> _Goal of the exercise_: Lines from the one containing "it 1 in 100." through the last one in the data below: write them out word for word, and only them.

> _Data for analysis_:

------------------------------------------------

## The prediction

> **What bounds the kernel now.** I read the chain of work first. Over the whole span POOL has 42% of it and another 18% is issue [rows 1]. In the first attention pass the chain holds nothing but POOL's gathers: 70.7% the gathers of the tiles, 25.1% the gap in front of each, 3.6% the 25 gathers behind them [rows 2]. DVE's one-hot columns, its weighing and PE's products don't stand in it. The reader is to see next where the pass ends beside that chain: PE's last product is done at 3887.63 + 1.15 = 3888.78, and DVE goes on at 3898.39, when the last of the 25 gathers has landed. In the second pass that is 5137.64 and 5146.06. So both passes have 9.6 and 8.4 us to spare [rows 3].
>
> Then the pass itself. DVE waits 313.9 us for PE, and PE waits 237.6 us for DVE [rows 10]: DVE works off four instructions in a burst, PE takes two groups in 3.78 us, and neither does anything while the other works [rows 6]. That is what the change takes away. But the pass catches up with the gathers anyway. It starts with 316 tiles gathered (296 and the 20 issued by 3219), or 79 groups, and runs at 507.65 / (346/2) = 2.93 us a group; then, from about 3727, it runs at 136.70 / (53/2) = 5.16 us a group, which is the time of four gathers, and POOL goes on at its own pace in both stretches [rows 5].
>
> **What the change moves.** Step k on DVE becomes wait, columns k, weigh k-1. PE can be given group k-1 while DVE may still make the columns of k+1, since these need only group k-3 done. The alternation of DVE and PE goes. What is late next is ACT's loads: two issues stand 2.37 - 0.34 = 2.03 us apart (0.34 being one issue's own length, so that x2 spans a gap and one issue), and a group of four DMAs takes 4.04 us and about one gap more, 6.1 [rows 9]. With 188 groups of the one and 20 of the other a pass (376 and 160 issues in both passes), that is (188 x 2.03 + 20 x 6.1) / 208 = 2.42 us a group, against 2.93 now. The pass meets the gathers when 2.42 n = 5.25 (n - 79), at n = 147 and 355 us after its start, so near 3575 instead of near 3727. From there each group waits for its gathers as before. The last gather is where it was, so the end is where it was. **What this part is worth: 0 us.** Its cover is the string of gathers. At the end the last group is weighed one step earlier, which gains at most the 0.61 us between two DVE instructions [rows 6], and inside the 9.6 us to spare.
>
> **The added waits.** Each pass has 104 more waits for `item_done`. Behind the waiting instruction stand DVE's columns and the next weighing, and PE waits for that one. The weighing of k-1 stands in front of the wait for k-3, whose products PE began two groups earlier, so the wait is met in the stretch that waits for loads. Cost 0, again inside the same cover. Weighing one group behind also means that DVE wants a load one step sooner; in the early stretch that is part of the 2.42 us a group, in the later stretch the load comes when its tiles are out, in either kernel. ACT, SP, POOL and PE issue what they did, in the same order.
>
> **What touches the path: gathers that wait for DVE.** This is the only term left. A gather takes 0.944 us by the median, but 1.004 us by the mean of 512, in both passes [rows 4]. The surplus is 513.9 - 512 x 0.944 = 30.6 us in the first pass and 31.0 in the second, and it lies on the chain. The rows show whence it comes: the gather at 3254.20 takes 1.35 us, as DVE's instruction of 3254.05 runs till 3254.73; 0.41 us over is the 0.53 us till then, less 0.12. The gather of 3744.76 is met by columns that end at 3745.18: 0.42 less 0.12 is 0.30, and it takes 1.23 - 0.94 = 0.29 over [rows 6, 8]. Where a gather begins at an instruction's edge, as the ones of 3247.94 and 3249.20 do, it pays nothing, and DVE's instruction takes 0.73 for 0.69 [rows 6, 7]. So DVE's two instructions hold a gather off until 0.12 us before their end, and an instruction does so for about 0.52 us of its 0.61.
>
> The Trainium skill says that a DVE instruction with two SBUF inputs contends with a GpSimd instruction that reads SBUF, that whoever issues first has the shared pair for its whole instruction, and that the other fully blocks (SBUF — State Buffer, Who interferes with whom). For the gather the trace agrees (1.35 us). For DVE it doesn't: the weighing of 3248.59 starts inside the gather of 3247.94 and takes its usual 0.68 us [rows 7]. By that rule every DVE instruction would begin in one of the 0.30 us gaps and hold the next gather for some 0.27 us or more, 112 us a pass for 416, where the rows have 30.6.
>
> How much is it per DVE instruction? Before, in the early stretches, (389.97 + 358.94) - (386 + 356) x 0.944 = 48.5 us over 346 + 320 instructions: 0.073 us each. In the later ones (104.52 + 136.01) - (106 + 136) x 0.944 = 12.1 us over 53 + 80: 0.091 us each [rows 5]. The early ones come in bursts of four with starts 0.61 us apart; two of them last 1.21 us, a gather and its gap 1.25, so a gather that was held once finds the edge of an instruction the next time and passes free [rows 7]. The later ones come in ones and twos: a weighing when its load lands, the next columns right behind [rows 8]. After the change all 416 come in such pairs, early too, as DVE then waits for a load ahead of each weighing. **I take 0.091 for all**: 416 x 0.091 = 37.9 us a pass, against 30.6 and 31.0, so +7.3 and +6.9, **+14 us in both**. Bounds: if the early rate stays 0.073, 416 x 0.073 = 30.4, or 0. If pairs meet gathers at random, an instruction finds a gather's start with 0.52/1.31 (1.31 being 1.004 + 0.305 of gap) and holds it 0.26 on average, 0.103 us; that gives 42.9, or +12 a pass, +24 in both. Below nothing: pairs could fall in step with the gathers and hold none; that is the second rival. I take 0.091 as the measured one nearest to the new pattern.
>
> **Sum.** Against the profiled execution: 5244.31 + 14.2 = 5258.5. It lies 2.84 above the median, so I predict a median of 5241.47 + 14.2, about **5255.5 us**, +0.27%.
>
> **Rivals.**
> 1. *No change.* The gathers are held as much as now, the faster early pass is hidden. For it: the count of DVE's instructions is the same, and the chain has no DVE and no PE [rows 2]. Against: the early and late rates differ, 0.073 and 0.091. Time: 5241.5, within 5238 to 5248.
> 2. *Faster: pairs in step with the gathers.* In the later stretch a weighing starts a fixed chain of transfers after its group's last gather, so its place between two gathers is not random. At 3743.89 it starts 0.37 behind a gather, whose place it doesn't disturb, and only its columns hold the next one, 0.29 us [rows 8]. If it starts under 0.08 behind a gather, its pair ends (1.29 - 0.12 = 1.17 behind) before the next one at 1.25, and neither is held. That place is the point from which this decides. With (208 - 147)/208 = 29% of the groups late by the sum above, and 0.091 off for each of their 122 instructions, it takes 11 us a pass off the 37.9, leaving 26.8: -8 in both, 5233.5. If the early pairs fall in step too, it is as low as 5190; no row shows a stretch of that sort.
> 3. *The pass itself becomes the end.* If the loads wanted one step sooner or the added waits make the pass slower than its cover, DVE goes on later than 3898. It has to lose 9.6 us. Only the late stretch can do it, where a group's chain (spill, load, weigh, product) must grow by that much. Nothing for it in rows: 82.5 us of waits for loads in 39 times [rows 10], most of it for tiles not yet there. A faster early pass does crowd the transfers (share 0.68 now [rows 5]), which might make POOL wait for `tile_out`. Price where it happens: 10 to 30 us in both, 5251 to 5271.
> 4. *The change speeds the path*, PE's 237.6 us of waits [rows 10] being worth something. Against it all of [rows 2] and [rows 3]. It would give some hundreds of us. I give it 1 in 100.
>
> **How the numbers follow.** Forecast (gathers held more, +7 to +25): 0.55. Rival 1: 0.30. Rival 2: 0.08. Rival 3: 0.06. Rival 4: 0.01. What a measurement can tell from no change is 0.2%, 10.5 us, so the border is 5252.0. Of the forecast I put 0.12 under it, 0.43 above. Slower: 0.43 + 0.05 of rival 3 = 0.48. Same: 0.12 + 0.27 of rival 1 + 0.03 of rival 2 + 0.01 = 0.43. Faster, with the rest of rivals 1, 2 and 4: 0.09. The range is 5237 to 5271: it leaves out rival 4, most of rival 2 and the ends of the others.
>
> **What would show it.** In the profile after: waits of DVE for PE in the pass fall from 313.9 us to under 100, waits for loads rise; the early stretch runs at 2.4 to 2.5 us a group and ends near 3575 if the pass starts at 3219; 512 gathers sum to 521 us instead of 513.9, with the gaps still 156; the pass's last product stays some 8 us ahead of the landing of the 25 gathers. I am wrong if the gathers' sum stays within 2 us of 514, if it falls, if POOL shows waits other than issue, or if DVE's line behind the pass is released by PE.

------------------------------------------------

> _Response_:
> 4. *The change speeds the path*, PE's 237.6 us of waits [rows 10] being worth something. Against it all of [rows 2] and [rows 3]. It would give some hundreds of us. I give it 1 in 100.
>
> **How the numbers follow.** Forecast (gathers held more, +7 to +25): 0.55. Rival 1: 0.30. Rival 2: 0.08. Rival 3: 0.06. Rival 4: 0.01. What a measurement can tell from no change is 0.2%, 10.5 us, so the border is 5252.0. Of the forecast I put 0.12 under it, 0.43 above. Slower: 0.43 + 0.05 of rival 3 = 0.48. Same: 0.12 + 0.27 of rival 1 + 0.03 of rival 2 + 0.01 = 0.43. Faster, with the rest of rivals 1, 2 and 4: 0.09. The range is 5237 to 5271: it leaves out rival 4, most of rival 2 and the ends of the others.
>
> **What would show it.** In the profile after: waits of DVE for PE in the pass fall from 313.9 us to under 100, waits for loads rise; the early stretch runs at 2.4 to 2.5 us a group and ends near 3575 if the pass starts at 3219; 512 gathers sum to 521 us instead of 513.9, with the gaps still 156; the pass's last product stays some 8 us ahead of the landing of the 25 gathers. I am wrong if the gathers' sum stays within 2 us of 514, if it falls, if POOL shows waits other than issue, or if DVE's line behind the pass is released by PE.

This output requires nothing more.